* Work item: Wherever the string "outside" shows up in the material below, copy that line.

* Data for this task:
BEGIN
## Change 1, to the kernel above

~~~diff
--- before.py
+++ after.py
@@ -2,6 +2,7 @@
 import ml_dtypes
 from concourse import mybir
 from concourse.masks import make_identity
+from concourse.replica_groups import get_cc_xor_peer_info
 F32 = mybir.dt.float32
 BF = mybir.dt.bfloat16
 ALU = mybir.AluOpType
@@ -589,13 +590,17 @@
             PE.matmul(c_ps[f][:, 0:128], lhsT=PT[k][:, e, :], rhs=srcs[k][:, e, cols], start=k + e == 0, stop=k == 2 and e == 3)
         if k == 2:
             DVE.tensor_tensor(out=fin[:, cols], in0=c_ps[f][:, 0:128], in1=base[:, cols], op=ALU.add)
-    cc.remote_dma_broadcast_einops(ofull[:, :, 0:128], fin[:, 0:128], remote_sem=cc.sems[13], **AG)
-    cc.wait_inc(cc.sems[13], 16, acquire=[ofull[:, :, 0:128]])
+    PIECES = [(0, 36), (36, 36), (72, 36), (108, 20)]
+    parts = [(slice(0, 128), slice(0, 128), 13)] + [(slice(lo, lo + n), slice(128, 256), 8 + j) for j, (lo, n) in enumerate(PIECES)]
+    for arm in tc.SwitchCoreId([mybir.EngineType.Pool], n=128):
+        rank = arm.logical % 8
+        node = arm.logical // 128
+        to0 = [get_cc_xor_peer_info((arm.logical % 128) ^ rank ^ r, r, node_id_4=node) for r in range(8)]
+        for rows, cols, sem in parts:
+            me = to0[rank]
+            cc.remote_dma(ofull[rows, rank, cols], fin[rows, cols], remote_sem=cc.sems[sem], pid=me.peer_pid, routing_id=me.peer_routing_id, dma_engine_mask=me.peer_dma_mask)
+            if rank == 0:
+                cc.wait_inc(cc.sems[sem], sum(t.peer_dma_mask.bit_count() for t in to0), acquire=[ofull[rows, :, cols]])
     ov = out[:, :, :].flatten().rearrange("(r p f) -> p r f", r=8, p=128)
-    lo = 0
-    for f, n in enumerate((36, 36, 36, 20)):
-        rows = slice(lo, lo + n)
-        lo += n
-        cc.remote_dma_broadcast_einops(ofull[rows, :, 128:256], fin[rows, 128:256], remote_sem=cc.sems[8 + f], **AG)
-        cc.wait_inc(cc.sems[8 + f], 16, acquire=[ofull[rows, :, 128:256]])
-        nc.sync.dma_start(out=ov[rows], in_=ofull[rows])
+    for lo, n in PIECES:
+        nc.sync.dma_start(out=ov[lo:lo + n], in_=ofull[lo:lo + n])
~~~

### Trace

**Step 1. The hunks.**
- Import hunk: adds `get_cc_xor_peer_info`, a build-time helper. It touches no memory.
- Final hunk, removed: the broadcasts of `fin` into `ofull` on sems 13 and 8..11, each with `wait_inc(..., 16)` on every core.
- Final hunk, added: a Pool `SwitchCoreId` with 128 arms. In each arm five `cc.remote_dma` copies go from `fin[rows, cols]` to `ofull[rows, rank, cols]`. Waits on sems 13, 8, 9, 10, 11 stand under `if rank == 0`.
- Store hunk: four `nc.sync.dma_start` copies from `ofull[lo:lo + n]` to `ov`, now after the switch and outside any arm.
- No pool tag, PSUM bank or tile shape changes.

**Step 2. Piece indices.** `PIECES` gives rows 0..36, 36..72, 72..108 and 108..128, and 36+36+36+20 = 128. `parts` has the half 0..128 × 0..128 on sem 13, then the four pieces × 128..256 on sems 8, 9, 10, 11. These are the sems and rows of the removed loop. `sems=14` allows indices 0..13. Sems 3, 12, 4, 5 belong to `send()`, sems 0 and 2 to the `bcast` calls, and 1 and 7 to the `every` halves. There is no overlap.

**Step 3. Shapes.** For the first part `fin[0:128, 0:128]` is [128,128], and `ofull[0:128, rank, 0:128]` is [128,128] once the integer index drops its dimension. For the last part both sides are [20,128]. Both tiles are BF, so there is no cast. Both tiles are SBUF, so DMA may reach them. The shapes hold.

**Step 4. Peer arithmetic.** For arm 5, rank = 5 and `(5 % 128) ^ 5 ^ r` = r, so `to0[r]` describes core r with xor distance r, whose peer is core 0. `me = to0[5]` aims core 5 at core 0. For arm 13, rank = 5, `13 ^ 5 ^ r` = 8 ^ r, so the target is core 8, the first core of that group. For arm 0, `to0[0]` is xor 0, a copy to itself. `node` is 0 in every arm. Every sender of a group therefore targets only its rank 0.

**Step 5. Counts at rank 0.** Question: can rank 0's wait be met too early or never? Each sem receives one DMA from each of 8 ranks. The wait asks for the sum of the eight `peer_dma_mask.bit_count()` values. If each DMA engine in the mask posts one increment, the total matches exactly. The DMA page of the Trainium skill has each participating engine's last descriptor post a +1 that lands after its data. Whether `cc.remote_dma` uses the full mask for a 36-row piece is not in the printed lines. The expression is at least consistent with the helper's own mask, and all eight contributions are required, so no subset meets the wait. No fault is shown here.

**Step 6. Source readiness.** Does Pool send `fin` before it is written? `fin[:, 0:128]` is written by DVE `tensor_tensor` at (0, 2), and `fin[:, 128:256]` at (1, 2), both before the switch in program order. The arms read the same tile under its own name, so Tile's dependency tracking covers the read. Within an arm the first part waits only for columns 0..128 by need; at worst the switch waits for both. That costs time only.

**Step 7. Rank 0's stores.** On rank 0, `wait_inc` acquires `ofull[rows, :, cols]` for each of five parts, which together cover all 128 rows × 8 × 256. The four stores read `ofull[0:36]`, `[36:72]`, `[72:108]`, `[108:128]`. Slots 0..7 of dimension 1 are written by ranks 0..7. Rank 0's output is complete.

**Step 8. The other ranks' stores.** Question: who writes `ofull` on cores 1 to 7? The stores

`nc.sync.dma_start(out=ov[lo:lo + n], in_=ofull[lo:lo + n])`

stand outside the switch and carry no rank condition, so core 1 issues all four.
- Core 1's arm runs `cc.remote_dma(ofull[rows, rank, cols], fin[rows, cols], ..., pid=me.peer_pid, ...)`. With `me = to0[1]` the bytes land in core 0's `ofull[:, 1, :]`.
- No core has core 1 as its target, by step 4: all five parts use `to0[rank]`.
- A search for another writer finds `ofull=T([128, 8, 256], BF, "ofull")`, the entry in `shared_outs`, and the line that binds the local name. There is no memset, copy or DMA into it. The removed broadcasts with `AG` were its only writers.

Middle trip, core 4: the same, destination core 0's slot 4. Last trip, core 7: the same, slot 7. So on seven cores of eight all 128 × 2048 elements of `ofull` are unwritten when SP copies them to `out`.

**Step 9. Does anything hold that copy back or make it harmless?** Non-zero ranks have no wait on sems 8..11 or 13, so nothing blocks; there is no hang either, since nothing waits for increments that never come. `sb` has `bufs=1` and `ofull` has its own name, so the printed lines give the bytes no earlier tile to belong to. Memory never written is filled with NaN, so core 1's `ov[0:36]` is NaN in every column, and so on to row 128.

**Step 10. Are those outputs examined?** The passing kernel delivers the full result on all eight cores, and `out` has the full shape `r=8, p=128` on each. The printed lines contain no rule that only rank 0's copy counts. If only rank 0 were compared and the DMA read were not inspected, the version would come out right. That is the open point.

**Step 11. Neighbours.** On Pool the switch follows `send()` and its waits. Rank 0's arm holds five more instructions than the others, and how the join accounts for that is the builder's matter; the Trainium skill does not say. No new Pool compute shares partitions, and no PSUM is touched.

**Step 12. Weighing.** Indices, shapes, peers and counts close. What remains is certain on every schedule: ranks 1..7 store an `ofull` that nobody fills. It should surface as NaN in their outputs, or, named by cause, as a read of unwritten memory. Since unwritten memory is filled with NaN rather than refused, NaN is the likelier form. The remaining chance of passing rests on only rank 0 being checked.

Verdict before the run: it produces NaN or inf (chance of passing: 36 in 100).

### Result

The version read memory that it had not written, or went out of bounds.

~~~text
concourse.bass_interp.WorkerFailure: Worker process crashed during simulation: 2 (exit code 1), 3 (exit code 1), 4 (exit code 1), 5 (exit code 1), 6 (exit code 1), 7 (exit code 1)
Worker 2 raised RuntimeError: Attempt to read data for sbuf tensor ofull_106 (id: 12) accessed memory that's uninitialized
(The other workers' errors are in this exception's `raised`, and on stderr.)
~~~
END
* Task answer:
- Store hunk: four `nc.sync.dma_start` copies from `ofull[lo:lo + n]` to `ov`, now after the switch and outside any arm.
stand outside the switch and carry no rank condition, so core 1 issues all four.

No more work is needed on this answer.